Sodium-glucose cotransporter-2 inhibitors reduce hospitalization for heart failure by 37% (95% CI, 25% to 47%) at 6 months, 32% (CI, 20% to 42%) at 1 year, and 26% (CI, 10% to 40%) at 2 years (all high certainty) and reduce cardiovascular death by 14% (CI, 1% to 25%) at 1 year (high certainty). Nevertheless, low-certainty evidence did not indicate protection against all-cause death, kidney disease progression, or kidney failure. Anticipated absolute benefits are greater for patients treated in the first year and for those with poorer prognoses, such as those newly diagnosed with heart failure in the hospital.

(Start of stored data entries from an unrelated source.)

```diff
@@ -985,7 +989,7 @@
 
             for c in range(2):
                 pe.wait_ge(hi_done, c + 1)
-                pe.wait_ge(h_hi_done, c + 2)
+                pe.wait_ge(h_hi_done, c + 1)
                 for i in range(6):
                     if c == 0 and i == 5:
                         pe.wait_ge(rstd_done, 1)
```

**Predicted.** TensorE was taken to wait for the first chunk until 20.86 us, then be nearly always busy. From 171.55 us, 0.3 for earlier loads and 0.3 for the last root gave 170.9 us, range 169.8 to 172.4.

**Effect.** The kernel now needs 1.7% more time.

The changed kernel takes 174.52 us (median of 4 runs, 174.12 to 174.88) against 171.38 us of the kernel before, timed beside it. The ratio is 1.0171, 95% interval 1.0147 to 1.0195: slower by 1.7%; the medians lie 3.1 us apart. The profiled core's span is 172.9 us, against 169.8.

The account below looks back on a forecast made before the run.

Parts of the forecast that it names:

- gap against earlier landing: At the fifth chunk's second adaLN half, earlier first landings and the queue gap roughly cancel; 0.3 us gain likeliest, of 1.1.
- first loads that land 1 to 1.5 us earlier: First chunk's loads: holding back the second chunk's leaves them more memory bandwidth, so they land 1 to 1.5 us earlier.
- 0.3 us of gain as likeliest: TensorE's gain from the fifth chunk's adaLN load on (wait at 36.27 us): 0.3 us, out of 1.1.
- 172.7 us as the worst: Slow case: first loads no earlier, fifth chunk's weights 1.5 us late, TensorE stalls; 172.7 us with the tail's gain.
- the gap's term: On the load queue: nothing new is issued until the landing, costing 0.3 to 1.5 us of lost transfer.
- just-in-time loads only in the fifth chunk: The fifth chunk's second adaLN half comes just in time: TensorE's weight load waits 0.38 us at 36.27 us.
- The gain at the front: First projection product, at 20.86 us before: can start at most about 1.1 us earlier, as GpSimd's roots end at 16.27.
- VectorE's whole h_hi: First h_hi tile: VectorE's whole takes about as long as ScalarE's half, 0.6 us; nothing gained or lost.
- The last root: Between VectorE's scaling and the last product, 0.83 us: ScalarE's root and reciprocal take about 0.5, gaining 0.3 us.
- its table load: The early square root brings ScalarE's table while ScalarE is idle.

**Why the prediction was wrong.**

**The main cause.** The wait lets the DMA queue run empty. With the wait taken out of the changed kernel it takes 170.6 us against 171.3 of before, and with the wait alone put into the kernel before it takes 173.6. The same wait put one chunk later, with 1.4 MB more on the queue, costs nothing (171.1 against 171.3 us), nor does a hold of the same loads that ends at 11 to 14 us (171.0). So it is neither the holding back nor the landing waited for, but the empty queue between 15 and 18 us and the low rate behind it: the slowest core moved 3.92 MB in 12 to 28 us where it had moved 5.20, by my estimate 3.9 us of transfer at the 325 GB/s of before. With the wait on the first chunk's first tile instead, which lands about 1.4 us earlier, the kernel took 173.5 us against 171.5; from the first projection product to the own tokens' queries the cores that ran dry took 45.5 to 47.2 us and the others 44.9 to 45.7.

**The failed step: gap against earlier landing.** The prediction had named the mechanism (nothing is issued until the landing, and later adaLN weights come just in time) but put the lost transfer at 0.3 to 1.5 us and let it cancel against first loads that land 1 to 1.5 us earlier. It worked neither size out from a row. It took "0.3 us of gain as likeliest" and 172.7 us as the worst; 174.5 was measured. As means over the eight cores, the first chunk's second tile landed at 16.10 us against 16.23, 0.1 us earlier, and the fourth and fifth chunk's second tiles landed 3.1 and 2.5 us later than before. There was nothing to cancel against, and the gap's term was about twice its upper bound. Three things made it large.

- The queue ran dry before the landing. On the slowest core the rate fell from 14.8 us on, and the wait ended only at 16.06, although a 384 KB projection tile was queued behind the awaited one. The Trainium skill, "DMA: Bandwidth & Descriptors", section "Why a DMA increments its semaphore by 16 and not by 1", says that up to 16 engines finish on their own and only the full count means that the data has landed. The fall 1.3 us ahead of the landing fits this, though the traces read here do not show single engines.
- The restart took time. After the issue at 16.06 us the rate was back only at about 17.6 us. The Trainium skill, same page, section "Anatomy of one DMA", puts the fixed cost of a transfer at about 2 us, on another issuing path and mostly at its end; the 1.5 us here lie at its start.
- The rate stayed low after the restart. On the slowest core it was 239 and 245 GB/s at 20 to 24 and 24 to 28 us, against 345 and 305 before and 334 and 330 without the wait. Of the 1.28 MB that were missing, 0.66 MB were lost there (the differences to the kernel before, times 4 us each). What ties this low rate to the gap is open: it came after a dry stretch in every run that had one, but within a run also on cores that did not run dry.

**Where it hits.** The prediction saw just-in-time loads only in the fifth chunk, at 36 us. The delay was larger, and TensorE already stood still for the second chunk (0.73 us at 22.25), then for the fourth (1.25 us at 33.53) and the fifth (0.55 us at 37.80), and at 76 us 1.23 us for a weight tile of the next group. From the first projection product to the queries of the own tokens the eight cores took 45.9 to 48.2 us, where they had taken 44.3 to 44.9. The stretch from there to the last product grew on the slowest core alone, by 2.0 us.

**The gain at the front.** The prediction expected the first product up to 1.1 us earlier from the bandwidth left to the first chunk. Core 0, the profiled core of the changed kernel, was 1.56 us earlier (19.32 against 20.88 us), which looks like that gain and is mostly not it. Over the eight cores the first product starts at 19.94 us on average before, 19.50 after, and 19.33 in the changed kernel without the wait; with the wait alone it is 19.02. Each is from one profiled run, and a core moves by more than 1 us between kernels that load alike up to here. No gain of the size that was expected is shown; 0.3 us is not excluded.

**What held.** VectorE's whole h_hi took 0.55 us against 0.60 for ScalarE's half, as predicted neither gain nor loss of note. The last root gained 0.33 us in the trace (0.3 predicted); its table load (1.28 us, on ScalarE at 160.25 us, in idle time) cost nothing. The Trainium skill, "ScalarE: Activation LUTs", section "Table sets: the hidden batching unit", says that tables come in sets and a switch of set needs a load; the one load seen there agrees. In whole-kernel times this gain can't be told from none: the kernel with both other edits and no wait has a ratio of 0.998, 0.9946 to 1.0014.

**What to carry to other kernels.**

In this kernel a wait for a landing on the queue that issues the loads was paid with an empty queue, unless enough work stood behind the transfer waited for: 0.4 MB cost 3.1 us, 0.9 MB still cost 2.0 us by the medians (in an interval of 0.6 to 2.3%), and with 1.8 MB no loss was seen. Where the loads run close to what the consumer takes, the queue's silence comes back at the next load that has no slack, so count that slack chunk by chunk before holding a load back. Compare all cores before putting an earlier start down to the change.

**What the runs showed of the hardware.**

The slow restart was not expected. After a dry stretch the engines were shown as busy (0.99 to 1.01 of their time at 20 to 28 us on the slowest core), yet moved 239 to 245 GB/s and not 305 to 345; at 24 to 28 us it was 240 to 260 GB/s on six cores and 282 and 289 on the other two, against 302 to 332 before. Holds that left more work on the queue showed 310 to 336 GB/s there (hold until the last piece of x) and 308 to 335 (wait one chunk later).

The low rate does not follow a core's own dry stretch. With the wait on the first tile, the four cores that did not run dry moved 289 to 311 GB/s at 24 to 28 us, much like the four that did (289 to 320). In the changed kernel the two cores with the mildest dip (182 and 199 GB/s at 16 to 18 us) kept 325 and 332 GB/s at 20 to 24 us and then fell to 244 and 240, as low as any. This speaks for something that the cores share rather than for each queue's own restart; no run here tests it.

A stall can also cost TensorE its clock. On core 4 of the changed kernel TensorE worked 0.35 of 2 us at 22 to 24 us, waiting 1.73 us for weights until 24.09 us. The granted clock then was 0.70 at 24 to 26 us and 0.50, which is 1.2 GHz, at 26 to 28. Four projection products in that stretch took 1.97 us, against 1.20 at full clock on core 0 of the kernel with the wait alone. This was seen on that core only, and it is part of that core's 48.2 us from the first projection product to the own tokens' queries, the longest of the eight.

In addition, SGLT2 inhibitors doubled the risk for genital infections (RR, 2.69 [CI, 1.61 to 4.52]; high certainty).

LIMITATION

Covariates were unavailable in meta-analyses with reconstructed individual patient data.

CONCLUSION

Among people with heart failure, SGLT2 inhibitors reduce hospitalizations for heart failure regardless of the presence of diabetes; absolute benefits are most pronounced in first-year treatment and vary with prognostic factors. Clinicians should note the increased risk for genital infection in patients receiving SGLT2 inhibitors.

PRIMARY FUNDING SOURCE

1.3.5 Project for Disciplines of Excellence, West China Hospital of Sichuan University. (PROSPERO: CRD42021255544).

摘要

背景

随机对照试验已经证实钠-葡萄糖共转运蛋白 2(SGLT2)抑制剂对 2 型糖尿病患者的心脏保护作用。新的证据表明,这些结果可能适用于没有糖尿病的人群。

目的

评估 SGLT2 抑制剂在心力衰竭患者中的疗效,无论其是否患有 2 型糖尿病。

数据来源

PubMed、Web of Science、Cochrane 图书馆和 Embase(OVID 接口)。

研究选择

合格的试验将心力衰竭患者随机分配到 SGLT2 抑制剂组或对照组。

数据提取

从已发表的 Kaplan-Meier 图中重建了生存时间的个体患者数据;在半年、1 年和 2 年的时间框架内计算了时变风险比(RR);并使用简单的模型,将相对效果应用于基线风险,计算了预期的绝对获益。

数据综合

SGLT2 抑制剂可使心力衰竭住院率在 6 个月时降低 37%(95%CI,25%至 47%),在 1 年时降低 32%(CI,20%至 42%),在 2 年时降低 26%(CI,10%至 40%)(均为高确定性);同时还可降低 1 年时的心血管死亡风险 14%(CI,1%至 25%)(高确定性)。然而,低确定性证据并未表明 SGLT2 抑制剂可以预防全因死亡、肾脏疾病进展或肾功能衰竭。对于在第一年接受治疗的患者和预后较差的患者(例如在医院新诊断为心力衰竭的患者),预期的绝对获益更大。此外,SGLT2 抑制剂使生殖器感染的风险增加了一倍(RR,2.69 [CI,1.61 至 4.52];高确定性)。

局限性

在使用重建的个体患者数据进行荟萃分析时,无法获得协变量。

结论

在心力衰竭患者中,SGLT2 抑制剂可降低心力衰竭住院率,无论是否存在糖尿病;在第一年的治疗中,绝对获益最为显著,且因预后因素而异。临床医生应注意接受 SGLT2 抑制剂治疗的患者发生生殖器感染的风险增加。

主要资金来源

四川大学华西医院 1.3.5 学科卓越发展计划(PROSPERO:CRD42021255544)。